Ben Affleck Movie News Paul Scheer The Way Back

Welcome to our Movie News Roundup, where we’ll get to the point: Californians are told to stay home, writers are persevering, and we’ll soon get to see that new Ben Affleck movie we’ve been excited about. Also: Spike Lee talks Cannes, and Paul Scheer is spreading online cheer. 

Californians Told to Stay Home: The state at the heart of the entertainment industry is on lockdown, after Gov. Gavin Newsom told everyone to stay home except for essential reasons like getting groceries, prescriptions and health care, as well as commuting to essential jobs. He also said he would deploy about 500 National Guard personnel to help with humanitarian work and food distribution.

“We’re going to keep the grocery stores open,” he said. “We’re going to make sure that you’re getting critical medical supplies. You can still take your kids outside, practicing common sense and social distancing. You can still walk your dog, you can still pick up food at one of our distribution centers, at a restaurant, at a drive-thru — all those things we will still be able to do.”

Paul Scheer Makes Us Laugh: Now’s the time to finally get into podcasts. Last night I recorded a funny (I think) podcast with Paul Scheer, of The League and Black Monday, about how he’s continuing to keep people entertained while on lockdown. He hosts two podcasts—How Did This Get Made, about bad moves, and Unspooled, about great movies—and he and Unspooled co-host Amy Nicholson are doing a live online episode Monday. All the details are in the link.

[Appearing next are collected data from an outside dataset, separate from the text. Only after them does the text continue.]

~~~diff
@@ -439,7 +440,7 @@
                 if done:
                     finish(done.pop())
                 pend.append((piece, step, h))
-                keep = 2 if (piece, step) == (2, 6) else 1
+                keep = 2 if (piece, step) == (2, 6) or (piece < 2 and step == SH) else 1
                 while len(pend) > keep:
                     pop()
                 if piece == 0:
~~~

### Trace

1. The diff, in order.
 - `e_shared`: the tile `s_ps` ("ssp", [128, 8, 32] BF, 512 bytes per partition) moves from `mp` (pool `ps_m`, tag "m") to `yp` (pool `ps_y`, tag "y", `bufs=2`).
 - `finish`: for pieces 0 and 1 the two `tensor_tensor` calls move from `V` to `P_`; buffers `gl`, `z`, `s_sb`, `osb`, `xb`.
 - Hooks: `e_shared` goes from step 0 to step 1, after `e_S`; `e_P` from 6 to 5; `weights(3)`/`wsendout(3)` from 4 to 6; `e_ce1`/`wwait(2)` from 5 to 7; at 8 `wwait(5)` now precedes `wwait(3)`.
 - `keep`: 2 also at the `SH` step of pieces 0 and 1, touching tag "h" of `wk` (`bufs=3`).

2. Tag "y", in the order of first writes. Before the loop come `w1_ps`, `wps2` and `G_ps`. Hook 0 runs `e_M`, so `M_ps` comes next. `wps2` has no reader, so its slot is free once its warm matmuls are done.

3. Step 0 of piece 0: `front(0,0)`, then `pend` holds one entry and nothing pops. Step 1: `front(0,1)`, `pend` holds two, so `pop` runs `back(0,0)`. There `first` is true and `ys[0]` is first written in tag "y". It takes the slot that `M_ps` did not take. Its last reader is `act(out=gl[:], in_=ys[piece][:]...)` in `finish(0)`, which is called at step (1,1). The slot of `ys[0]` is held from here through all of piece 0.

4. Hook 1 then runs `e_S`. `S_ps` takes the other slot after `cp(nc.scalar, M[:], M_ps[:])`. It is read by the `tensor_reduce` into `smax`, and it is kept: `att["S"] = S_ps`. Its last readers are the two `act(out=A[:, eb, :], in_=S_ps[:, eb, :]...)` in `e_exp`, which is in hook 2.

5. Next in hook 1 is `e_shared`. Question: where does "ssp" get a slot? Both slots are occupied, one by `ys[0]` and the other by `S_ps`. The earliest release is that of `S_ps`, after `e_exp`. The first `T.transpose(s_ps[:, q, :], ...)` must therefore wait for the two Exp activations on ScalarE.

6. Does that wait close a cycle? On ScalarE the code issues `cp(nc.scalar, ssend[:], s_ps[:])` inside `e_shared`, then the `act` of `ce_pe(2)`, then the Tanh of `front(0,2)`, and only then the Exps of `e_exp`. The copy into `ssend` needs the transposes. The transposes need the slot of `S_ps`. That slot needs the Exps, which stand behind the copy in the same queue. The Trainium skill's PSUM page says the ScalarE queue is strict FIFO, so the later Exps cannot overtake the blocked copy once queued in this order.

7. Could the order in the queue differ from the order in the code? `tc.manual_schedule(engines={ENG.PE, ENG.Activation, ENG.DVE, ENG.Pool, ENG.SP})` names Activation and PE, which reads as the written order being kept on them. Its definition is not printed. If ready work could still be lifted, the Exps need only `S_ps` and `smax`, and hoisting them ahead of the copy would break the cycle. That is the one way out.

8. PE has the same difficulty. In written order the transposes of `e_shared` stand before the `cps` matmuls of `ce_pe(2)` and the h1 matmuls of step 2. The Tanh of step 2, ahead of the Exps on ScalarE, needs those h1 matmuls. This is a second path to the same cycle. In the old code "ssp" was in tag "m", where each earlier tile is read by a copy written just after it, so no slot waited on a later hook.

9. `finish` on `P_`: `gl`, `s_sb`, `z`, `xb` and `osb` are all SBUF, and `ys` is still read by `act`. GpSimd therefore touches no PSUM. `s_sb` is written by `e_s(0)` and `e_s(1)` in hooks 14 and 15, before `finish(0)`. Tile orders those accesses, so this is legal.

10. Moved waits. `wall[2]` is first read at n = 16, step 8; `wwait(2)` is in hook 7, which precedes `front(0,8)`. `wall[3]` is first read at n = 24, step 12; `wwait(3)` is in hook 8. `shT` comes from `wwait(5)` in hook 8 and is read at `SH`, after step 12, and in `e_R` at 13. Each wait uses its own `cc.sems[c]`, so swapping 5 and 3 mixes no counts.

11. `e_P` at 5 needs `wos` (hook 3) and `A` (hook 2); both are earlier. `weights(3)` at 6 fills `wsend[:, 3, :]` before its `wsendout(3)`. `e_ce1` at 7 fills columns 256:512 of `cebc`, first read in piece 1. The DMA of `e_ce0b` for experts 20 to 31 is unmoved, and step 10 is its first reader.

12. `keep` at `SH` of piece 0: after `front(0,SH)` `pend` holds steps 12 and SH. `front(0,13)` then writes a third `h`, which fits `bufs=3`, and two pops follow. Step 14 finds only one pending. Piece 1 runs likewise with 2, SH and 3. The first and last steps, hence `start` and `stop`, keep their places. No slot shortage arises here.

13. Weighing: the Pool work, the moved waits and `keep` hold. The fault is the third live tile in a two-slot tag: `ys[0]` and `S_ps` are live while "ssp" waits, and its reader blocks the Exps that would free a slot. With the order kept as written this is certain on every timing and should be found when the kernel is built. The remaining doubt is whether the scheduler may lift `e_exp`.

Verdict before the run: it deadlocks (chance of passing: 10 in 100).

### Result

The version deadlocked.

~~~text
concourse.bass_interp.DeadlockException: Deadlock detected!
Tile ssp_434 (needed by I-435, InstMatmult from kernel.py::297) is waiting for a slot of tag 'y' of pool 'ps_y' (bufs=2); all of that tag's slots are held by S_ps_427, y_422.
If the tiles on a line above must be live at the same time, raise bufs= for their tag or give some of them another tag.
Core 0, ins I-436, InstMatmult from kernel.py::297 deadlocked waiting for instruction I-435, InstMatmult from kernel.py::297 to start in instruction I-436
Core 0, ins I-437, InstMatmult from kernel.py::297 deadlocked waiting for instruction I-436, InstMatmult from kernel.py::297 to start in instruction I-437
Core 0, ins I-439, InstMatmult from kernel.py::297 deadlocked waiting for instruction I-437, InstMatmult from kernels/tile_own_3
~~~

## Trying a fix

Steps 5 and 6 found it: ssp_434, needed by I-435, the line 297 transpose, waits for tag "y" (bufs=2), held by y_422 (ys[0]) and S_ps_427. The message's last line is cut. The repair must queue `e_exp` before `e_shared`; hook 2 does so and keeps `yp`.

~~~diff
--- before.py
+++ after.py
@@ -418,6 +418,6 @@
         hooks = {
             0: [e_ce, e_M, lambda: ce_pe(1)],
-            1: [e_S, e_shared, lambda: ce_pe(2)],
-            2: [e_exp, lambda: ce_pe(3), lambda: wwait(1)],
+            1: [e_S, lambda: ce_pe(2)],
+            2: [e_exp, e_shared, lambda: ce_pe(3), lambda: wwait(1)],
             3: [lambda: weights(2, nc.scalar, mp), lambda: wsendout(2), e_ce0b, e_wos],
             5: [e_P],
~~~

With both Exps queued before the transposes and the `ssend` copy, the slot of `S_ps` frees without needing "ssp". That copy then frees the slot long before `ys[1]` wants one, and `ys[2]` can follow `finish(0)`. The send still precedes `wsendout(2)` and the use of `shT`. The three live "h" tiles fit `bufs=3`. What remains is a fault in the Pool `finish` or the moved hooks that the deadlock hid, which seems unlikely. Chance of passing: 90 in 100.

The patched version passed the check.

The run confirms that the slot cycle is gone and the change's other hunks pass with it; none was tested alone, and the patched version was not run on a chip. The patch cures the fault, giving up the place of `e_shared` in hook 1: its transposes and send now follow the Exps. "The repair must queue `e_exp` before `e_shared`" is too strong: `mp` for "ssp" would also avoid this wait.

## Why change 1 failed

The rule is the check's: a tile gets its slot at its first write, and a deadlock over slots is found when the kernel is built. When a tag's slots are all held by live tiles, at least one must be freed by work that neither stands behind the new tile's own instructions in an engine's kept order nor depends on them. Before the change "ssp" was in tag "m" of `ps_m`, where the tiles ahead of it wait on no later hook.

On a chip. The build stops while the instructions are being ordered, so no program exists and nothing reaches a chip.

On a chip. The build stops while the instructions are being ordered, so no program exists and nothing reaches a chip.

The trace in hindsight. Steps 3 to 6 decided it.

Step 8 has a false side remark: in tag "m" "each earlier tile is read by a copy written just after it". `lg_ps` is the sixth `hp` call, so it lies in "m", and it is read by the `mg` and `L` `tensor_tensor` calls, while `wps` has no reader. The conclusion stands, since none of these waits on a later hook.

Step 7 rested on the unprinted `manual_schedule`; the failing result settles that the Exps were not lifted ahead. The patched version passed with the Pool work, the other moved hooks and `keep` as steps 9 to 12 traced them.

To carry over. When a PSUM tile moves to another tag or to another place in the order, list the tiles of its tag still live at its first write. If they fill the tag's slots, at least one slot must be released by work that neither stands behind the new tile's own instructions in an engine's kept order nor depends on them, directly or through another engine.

Way Early: The Ben Affleck basketball redemption drama The Way Back, which suffered at the box office after opening the weekend coronavirus fears started to take hold nationally, is the latest film to get an early video-on-demand release. It will be available March 24, the same day as Birds of Prey, which is also coming out VOD early. EW has a helpful rundown of when everything is out.

Spike Lee Agrees: Soon after the announcement that Cannes will be delayed, Lee, president of the Cannes jury, said festival director Thierry Fremaux had Done the Right Thing. (We’re sorry, it was so easy.) “The world has changed and it’s changing every day,” Lee exclusively told Variety. “People are dying and France’s president has said, several times — I’m paraphrasing — ‘We are at war.’ We are in a war-like time.”

Zoom Boom for Writer’s Rooms: The Hollywood Reporter has a very cool story on how TV writer’s rooms are still working, thanks to video conferencing apps like Zoom. But how will they stress-eat that danish they promised themselves they wouldn’t?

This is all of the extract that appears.